And that’s something that I’ve noticed is there’s these two very distinct groups. There are adults who have very overbearing, boundary-violating, hovering types of parents that they have to physically cut off. And then there are adults who have parents who are actually quite distant, ambivalent, and not even really interested in maintaining the relationship.

And in those situations, I do see some adults reclaim their power by saying, okay, fine, I don’t want you in my life. But really, they didn’t even need to say that because the parent isn’t in their life. And there’s a big lack of effort on behalf of that parent.

And across both of those groups, I think I see emotional immaturity, a lack of perspective-taking, an inability to discuss how we can impact one another in relationships as being sort of at the heart of why these adults can’t have relationships with their parents.

Michelle: Yeah, those are two very separate things. And I’m glad you clarified that because abandonment, when it happens, I guess it frees you of this guilt of that the non-boundary parent is gonna put on you when they’re putting all this pressure on you. But at the same time, it leaves you with this damage and wounds that are just, that could be a whole nother podcast.

But I think in both cases, if you’ve had an upbringing where you’ve experienced abandonment at the hands of a parent, or you grew up in a home where it was this narcissistic parenting, like what I say goes, your feelings don’t matter, I feel like both of those populations end up in a place where they find themselves repeating cycles in their marital relationships. And I’m wondering if you see this being prevalent in your practice, and if it’s kind of like the aha moment for people.

Whitney: Yeah, a lot of people tell me that they realize their childhood was a problem when they have children, and they see, I would never want my child to live through my childhood. And I think that can be a really eye-opening question you can ask yourself is like, would you want your kid to have your childhood? And if you’re, right, and if your immediate answer is like, oh God, no, then there’s probably something to look at there, right?

There’s probably something painful. And there are some people that would say like, well, I wouldn’t want them to have some parts of it, but others were good and everyone kind of exists on a spectrum. But for those people that are like, hell no, I would never want my kid to have my childhood, there’s something to look into there.
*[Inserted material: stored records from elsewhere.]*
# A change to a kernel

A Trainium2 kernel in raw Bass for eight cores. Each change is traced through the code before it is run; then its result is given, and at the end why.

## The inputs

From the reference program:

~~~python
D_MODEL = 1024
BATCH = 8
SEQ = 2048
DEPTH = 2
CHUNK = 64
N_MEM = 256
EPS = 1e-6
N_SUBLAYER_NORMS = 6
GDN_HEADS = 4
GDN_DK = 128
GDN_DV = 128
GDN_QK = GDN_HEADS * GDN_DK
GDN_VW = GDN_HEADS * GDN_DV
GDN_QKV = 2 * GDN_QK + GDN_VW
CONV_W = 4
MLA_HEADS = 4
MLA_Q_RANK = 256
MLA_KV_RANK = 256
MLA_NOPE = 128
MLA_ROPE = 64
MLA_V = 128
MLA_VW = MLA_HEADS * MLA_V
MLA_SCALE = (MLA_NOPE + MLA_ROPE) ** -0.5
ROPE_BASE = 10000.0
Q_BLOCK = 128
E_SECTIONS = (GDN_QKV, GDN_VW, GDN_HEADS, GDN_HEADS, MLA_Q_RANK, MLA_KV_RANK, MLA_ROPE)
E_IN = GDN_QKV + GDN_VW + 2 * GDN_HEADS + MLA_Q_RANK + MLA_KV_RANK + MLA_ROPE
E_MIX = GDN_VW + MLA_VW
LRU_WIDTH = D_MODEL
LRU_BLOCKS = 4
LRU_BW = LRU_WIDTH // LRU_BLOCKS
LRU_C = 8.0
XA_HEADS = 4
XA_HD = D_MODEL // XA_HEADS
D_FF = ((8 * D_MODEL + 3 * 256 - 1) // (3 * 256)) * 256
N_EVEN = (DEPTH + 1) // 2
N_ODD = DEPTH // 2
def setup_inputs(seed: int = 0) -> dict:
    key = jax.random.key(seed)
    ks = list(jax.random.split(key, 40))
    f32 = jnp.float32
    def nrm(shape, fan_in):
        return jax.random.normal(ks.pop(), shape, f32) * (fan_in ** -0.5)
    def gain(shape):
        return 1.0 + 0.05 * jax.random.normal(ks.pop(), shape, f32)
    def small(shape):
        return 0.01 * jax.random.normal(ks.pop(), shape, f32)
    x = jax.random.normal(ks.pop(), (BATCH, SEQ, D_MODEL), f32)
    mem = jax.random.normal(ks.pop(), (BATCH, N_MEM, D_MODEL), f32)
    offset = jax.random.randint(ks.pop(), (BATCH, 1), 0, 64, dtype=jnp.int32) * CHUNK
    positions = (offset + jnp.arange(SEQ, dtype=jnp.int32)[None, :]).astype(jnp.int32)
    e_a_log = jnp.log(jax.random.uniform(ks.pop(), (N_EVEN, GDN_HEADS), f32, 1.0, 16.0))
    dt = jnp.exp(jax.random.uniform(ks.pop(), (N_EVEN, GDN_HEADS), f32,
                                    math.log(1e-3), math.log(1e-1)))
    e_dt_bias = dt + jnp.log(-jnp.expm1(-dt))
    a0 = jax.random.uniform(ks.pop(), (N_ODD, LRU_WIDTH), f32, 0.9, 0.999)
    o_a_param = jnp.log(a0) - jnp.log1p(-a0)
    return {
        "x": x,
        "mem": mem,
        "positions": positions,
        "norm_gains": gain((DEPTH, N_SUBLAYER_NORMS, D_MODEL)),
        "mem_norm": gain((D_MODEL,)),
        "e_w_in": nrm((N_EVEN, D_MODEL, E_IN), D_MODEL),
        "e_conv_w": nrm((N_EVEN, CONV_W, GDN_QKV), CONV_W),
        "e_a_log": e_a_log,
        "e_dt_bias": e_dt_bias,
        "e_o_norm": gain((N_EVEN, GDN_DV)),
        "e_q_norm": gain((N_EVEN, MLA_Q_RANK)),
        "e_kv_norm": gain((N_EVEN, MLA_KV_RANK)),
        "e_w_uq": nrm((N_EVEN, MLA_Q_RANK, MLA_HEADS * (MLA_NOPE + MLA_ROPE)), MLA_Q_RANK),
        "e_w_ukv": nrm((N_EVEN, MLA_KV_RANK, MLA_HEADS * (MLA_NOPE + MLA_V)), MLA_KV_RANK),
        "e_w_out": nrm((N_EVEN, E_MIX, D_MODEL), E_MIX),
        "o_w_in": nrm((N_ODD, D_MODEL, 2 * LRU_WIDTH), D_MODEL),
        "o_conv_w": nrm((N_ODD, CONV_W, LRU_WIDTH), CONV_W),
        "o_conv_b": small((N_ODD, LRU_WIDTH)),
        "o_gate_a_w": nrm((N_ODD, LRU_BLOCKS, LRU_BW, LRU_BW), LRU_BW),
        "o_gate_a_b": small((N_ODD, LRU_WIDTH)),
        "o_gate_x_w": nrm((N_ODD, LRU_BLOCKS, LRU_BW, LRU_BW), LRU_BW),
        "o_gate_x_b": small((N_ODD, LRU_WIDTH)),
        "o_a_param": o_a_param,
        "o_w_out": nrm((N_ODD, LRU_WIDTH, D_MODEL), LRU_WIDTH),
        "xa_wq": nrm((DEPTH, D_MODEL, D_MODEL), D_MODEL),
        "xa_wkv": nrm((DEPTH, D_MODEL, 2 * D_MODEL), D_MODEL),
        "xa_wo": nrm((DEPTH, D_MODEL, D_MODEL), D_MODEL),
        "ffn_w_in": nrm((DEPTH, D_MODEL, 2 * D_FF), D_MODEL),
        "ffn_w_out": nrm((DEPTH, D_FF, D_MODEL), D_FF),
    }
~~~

But I sometimes find that the opposite actually happens, like some people will repeat with no awareness. Others will let the pendulum swing completely to the other side and say, I don’t want my kid’s childhood to be anything like mine, so I’m gonna do everything the opposite. And they become- You’re bringing this up because this is a reality for many people.
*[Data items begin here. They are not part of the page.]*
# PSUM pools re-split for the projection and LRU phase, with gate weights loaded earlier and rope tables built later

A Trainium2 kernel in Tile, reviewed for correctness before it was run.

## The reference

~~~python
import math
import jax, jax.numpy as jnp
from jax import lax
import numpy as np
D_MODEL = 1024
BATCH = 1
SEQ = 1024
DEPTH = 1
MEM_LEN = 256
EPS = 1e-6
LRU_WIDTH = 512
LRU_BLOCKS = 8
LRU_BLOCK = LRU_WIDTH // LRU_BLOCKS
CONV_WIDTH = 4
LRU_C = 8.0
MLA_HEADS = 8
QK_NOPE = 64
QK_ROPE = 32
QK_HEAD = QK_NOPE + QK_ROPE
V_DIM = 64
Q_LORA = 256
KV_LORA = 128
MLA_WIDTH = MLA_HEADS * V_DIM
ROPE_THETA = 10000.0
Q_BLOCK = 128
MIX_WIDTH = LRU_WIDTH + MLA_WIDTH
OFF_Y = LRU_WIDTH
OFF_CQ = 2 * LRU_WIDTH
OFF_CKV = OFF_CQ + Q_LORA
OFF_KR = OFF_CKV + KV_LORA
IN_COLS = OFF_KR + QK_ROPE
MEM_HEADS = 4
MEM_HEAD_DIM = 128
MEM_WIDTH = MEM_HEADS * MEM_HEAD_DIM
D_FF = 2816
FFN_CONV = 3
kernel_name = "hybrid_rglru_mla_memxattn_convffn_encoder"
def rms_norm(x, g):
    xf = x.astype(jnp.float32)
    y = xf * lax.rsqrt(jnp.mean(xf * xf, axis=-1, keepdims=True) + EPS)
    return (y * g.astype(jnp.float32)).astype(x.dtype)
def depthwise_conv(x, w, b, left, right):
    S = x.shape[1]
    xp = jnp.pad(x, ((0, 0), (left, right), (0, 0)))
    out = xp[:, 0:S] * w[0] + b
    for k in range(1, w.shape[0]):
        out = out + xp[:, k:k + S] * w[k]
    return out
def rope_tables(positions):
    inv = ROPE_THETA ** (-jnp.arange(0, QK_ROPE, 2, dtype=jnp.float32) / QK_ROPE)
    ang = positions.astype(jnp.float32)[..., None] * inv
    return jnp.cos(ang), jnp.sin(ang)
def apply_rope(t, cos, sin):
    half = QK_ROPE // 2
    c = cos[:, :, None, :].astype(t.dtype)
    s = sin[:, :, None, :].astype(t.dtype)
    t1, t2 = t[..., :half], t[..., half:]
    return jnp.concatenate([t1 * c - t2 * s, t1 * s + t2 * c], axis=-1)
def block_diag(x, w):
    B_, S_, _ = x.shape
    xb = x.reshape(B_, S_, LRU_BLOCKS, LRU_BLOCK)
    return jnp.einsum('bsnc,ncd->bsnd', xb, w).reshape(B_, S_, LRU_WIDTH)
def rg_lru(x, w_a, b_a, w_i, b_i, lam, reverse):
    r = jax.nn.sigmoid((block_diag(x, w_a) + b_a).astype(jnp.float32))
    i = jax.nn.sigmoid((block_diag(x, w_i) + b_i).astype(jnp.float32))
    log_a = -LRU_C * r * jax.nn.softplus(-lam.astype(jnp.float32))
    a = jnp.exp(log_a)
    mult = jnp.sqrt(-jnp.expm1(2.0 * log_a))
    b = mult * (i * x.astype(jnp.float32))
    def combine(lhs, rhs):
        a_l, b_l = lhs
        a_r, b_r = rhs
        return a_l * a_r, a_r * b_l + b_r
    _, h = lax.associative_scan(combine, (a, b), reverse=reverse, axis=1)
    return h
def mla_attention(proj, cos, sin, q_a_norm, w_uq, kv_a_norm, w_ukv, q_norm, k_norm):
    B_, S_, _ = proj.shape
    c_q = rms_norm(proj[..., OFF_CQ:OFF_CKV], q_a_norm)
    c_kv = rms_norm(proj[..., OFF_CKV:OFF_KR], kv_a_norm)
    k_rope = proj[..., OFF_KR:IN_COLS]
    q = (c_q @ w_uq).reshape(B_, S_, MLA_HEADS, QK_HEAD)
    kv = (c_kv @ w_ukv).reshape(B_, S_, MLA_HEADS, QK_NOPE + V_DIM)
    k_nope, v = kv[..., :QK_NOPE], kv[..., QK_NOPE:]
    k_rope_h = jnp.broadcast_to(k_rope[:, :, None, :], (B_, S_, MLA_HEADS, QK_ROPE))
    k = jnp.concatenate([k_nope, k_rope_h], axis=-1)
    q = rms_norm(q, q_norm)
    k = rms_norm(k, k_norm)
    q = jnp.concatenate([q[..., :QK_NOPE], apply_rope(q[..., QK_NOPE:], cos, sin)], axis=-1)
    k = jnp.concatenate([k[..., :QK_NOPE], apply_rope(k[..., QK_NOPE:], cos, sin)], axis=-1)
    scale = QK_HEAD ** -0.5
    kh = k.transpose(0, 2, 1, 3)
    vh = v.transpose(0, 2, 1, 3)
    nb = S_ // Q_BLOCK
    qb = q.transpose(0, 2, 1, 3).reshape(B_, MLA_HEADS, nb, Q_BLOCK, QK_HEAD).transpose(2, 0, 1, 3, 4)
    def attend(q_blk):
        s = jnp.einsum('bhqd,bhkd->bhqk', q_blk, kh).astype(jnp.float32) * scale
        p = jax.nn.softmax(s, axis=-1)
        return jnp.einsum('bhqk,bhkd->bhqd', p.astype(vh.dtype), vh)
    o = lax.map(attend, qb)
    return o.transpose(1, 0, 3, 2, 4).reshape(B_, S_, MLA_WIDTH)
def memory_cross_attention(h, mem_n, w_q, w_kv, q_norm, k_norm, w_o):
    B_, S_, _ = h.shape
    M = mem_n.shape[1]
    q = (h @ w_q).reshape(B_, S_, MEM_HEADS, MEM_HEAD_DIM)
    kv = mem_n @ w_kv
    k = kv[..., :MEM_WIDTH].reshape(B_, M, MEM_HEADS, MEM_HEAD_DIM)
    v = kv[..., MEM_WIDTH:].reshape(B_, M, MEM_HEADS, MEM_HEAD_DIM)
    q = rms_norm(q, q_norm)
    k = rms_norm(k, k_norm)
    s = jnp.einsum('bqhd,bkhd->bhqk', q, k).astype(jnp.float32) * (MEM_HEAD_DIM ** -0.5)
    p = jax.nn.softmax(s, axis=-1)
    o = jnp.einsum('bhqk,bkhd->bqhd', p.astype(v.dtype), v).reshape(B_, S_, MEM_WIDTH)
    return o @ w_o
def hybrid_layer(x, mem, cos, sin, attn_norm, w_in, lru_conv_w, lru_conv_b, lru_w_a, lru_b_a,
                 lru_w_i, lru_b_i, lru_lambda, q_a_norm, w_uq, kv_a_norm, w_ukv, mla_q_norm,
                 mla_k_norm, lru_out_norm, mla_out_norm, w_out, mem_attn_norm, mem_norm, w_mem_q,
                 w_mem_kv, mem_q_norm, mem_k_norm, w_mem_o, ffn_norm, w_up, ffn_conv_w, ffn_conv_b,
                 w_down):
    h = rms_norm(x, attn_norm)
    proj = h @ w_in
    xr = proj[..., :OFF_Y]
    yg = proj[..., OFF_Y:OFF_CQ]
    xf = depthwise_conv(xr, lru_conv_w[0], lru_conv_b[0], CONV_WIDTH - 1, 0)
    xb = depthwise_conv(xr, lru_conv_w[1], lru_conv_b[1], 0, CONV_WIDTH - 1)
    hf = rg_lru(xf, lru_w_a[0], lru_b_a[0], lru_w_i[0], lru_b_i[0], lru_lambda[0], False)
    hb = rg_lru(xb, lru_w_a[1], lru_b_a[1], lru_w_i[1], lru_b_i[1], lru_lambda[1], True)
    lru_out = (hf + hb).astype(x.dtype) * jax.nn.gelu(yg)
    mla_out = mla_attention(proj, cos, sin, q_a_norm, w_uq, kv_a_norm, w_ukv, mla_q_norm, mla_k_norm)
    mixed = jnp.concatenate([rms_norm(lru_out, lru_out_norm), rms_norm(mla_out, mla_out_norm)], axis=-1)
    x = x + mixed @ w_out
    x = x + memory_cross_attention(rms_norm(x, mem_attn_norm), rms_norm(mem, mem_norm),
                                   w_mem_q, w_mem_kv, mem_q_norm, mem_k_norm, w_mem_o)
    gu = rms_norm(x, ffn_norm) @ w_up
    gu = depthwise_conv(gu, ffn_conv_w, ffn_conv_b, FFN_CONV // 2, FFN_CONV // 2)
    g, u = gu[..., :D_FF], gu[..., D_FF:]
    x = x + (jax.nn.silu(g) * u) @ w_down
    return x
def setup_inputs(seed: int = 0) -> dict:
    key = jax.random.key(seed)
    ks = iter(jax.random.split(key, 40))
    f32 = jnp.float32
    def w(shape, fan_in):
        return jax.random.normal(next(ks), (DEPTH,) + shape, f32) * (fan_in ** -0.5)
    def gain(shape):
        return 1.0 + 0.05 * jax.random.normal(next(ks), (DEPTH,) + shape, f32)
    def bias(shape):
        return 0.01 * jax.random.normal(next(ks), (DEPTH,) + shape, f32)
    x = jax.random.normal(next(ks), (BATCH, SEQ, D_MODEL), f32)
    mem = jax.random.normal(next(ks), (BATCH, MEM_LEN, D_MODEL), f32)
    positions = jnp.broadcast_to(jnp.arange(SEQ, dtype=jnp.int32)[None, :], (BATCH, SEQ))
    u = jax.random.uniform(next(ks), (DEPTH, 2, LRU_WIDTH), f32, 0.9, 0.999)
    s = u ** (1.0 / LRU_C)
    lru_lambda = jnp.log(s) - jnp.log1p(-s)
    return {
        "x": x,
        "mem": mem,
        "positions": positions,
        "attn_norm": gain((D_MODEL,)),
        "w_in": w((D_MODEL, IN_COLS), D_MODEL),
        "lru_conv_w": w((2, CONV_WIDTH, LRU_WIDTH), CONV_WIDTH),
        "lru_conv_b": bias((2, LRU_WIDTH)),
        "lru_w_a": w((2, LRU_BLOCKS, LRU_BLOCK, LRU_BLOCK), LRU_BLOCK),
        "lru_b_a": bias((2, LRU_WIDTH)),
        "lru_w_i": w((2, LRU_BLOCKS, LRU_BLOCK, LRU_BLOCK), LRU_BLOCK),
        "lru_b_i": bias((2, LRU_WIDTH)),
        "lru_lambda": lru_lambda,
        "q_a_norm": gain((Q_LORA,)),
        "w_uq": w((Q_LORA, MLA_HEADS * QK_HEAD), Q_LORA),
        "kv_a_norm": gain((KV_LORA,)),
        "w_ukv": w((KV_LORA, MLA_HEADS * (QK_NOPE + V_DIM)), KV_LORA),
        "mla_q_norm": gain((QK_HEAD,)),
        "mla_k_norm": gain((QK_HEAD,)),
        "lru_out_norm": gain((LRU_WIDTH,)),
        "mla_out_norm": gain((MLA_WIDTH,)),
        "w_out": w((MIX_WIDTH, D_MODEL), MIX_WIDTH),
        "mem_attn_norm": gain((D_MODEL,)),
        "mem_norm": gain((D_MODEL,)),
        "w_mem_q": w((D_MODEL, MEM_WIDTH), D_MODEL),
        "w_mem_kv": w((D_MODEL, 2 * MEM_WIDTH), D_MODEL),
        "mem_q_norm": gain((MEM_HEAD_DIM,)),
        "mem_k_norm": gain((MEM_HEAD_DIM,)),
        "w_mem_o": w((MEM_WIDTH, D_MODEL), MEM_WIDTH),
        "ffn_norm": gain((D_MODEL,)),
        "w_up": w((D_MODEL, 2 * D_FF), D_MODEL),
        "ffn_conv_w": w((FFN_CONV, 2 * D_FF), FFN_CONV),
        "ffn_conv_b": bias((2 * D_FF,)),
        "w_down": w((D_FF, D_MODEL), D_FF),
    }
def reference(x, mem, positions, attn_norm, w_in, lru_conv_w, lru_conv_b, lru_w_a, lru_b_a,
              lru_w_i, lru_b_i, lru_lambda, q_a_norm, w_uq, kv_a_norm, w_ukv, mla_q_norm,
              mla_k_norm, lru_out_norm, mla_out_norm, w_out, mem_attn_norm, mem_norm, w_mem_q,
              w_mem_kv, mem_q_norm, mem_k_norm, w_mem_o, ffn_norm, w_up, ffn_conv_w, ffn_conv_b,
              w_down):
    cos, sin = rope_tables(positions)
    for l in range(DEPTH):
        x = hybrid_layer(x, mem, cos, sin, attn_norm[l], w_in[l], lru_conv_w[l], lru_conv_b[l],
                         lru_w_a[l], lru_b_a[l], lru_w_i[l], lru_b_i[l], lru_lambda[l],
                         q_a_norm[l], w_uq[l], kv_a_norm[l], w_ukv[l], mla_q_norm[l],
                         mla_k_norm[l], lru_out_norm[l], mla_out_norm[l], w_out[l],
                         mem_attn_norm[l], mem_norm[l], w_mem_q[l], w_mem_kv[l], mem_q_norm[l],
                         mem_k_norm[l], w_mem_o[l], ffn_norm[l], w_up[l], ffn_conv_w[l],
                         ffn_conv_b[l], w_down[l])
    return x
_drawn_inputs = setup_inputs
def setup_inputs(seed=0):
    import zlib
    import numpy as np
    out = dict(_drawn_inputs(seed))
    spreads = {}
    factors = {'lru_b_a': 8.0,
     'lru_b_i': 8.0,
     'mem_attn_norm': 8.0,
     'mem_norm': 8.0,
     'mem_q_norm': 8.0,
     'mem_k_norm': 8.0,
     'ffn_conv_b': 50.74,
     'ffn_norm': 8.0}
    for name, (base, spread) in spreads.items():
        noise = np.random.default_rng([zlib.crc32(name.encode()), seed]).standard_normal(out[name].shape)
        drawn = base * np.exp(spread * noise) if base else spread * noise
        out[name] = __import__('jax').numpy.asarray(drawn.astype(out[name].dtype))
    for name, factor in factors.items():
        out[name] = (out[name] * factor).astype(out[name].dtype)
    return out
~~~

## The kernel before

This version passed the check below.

Totally, and that is sometimes not good, right?

Michelle: Well, what I found is if you’ve like, for myself personally, and I’ll admit this, yes, I’m like of the opinion that my daughter’s childhood should be the complete opposite of mine was, and mine on both ends, there was, with both parents, emotional neglect, not because, well, on one hand, because I was abandoned, but on the other, it was just not knowing what children needed at that point in time to have their emotions cared for and validated, but it’s like we can create this self-fulfilling prophecy where like all of my daughter’s emotions are so important and so big, and if I’m not careful, I’m rushing to fix them instead of supporting her and them, which is kind of doing the same thing.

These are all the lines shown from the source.